§ **Task brief**: Whichever lines include the word "their", copy them as they appear in the data.

§ **Records to process**:
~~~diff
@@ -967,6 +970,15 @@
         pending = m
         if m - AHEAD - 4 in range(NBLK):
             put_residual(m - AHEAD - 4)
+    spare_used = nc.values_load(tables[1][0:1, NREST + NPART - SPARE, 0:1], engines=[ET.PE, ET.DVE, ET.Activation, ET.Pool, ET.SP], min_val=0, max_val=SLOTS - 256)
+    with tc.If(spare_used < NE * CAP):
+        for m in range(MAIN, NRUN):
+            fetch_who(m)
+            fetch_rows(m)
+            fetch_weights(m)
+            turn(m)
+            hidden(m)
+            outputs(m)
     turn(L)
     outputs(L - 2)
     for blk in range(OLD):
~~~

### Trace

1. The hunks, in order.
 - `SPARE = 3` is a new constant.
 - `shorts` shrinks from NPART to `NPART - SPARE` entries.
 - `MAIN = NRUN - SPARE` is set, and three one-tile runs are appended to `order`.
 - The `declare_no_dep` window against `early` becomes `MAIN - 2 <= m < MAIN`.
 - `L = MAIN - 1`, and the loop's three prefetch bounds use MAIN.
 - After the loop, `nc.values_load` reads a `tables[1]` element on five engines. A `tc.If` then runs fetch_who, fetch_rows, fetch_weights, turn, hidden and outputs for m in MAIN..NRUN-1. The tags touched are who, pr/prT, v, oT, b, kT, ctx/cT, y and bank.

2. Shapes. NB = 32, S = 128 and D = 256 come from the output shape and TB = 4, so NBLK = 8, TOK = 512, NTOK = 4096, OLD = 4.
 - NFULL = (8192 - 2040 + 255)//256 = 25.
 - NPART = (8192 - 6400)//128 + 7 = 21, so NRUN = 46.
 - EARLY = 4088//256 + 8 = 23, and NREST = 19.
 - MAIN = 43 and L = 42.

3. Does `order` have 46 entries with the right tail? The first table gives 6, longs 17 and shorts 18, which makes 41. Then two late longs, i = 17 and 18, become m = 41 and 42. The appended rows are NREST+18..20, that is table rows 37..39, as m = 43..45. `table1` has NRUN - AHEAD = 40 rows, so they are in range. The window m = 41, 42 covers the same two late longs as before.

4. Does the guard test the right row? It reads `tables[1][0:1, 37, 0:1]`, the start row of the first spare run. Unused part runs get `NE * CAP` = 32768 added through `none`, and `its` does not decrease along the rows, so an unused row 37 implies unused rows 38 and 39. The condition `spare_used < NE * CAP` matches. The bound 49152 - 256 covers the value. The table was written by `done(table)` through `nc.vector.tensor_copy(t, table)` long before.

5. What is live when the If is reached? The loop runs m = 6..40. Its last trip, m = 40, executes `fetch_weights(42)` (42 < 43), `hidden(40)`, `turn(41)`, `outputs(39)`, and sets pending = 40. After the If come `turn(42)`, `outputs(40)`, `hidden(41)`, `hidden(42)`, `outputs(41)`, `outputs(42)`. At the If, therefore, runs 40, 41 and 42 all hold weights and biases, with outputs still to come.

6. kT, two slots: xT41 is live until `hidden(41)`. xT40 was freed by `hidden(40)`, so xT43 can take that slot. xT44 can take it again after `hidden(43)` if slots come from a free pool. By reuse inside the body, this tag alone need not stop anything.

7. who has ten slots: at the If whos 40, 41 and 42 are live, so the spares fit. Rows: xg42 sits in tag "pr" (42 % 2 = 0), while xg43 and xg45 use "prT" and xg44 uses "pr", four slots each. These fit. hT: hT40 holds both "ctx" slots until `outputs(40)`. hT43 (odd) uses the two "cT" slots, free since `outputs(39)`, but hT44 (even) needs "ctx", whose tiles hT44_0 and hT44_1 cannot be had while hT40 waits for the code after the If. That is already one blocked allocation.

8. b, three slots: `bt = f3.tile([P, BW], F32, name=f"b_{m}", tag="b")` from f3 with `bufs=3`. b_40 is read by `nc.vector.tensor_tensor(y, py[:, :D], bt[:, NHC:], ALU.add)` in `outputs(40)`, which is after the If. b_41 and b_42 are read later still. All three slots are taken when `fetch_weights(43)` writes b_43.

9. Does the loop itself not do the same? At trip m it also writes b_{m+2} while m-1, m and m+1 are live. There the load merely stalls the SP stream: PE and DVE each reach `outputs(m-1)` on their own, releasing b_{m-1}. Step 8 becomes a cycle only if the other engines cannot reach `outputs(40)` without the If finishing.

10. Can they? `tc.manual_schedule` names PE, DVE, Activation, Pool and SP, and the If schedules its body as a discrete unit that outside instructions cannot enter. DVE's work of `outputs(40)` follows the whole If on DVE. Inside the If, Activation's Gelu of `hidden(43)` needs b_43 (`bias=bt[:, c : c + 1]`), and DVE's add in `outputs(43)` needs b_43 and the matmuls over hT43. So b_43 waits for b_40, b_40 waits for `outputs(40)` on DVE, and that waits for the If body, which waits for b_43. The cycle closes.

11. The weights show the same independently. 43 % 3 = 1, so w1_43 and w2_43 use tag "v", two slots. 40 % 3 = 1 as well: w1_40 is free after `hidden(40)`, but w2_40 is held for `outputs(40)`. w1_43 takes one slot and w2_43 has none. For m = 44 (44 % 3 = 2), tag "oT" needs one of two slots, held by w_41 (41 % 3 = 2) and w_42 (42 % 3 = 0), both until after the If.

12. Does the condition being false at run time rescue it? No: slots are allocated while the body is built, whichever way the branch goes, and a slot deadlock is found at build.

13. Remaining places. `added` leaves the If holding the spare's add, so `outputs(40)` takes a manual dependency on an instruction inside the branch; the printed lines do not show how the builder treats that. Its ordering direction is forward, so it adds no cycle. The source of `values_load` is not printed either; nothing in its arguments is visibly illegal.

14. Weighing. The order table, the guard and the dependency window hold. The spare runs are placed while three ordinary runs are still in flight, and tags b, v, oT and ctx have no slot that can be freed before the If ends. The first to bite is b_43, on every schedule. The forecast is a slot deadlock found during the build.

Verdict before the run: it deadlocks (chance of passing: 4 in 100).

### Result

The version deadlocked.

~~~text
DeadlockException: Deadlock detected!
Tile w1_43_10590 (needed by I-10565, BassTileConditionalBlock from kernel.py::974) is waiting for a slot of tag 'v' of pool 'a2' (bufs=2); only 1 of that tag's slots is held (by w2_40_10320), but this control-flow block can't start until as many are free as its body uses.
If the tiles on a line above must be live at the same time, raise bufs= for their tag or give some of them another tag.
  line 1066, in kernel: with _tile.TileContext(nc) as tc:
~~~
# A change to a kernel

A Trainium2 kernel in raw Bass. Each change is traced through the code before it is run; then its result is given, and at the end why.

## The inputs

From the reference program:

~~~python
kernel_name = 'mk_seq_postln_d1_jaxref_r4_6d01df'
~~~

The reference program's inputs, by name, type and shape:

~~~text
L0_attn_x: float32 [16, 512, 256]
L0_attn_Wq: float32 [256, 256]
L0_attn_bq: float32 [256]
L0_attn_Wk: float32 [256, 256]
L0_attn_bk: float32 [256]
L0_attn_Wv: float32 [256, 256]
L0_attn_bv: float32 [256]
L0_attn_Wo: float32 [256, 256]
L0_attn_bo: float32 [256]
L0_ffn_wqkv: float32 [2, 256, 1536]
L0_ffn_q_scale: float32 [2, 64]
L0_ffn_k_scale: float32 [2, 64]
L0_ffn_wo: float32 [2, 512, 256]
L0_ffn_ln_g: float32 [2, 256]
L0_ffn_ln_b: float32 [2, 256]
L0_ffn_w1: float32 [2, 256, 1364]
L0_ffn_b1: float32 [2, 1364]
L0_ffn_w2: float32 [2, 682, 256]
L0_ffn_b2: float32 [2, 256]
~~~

§ **Response box**:
9. Does the loop itself not do the same? At trip m it also writes b_{m+2} while m-1, m and m+1 are live. There the load merely stalls the SP stream: PE and DVE each reach `outputs(m-1)` on their own, releasing b_{m-1}. Step 8 becomes a cycle only if the other engines cannot reach `outputs(40)` without the If finishing.
If the tiles on a line above must be live at the same time, raise bufs= for their tag or give some of them another tag.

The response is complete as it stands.